Monday, June 6, 2016

Unable to Mourn the Other


    Two thousand refugees drowned in the Mediterranean last week; briefly noted, easily forgotten. Their deaths are hardly mentioned if at all by candidates and the silence of faith leaders speaks volumes. Apparently these are “the others.”

        David Miliband, CEO of the International Rescue Committee, provides context: two different desperate refugee streams are fleeing violence: one stream from Syria, Lebanon and Iraq trying to cross to Greece. Another fleeing from countries like Egypt, Somalia, Libya and Ethiopia on a longer journey trying to reach Sicily. Refugees who survive the sea passage say they did not understand in advance the terrible danger of turbulent seas, their flimsy inflated raft, and possible death.  But they say “If we don’t go we will die here.”  An interfaith fellowship of dieing?
There’s a profound analogy here to rich nation failures to see the mortal danger of letting growing domestic and global inequality go unaddressed. The dots can be connected from inequality to desperate acts and more warfare. The Organization for Economic Cooperation and Development (OECD) reports income inequality now is at its highest level in half a century

“The average income of the richest 10% of the population is about nine times that of the poorest 10% across the OECD, up from seven times 25 years ago.”

        Perhaps the end of the long Primary Elections season will make it possible for people to see what is really at stake in their political decisions including, the refugees experts tell us, those  who may die in coming weeks.

        It is a colossal disaster and there is such silence in the faith communities, to say nothing of the candidates.

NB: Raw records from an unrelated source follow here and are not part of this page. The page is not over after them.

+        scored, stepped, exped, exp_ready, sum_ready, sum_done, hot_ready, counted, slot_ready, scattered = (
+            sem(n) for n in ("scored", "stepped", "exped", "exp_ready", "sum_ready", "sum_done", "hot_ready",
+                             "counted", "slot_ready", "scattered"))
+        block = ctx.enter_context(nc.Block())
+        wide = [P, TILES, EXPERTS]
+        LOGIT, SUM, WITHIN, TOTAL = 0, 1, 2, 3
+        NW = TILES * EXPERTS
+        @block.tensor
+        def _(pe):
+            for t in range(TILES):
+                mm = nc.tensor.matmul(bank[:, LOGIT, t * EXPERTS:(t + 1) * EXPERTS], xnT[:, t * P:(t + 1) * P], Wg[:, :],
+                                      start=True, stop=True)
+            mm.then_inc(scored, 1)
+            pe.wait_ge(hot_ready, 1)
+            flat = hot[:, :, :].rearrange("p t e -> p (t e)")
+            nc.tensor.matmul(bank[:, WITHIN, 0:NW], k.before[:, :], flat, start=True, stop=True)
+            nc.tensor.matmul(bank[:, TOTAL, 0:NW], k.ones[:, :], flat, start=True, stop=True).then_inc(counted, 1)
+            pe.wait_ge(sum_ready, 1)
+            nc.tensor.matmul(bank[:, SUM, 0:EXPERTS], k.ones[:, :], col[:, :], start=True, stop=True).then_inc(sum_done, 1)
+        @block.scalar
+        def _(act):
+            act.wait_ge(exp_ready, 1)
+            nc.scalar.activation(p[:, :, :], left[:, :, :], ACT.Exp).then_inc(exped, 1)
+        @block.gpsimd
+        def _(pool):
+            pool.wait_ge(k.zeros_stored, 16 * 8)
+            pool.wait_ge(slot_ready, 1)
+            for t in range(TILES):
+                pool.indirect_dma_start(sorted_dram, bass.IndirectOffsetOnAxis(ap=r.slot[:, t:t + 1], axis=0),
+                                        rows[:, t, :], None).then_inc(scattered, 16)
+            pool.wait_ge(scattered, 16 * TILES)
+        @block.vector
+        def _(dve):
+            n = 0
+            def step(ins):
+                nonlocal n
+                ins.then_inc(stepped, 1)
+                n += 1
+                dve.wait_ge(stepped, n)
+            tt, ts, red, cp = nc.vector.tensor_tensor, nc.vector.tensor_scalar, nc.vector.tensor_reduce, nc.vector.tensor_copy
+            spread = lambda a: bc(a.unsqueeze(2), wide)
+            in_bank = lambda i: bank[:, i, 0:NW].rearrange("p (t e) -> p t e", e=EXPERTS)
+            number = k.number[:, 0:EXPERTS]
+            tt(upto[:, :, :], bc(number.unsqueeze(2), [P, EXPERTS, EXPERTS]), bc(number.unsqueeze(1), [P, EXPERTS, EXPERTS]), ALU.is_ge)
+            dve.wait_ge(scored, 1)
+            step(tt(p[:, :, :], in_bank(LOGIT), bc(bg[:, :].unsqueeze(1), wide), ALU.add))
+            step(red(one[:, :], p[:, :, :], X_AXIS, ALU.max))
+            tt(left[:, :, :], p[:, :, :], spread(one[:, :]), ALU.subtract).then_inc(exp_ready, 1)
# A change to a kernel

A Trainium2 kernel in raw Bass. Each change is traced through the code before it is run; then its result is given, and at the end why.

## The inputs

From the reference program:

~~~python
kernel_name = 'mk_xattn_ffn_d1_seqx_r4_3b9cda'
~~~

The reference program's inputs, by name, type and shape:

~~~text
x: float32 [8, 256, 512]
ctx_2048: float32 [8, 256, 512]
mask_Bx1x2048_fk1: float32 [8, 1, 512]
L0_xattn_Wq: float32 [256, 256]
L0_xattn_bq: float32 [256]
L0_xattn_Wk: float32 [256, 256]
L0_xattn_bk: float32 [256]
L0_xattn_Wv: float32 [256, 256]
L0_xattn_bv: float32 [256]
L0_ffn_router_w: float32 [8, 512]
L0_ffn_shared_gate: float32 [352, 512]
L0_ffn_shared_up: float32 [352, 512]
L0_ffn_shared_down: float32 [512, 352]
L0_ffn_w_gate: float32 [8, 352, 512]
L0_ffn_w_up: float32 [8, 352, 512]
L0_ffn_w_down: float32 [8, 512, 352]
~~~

It suggests that the inability to stop and mourn is the real death knell of civilization because it is the end of a moral common thread.  Consumed by self-absorption, the policy debates fail if “the others” can be so easily dis-remembered.    Not even a Bach chorale can express the sorrow of boatloads of hundreds of drowning children, men and women because they are “the others.” The Christian tradition Bach expressed easily lapses into a liturgy that helps people mourn for Jesus and themselves, but not for “the others.” The dangerous quicksand of Jewish tribalism likewise subjects “others” to subsidiarity to a chosen people. 


       Of course we will not mourn unless the others become our brothers and sisters, our children.  The ancient texts require a new song, a new chorale, that defines an inclusive and whole global family in moral terms, that compels action and elects governments that will enact it.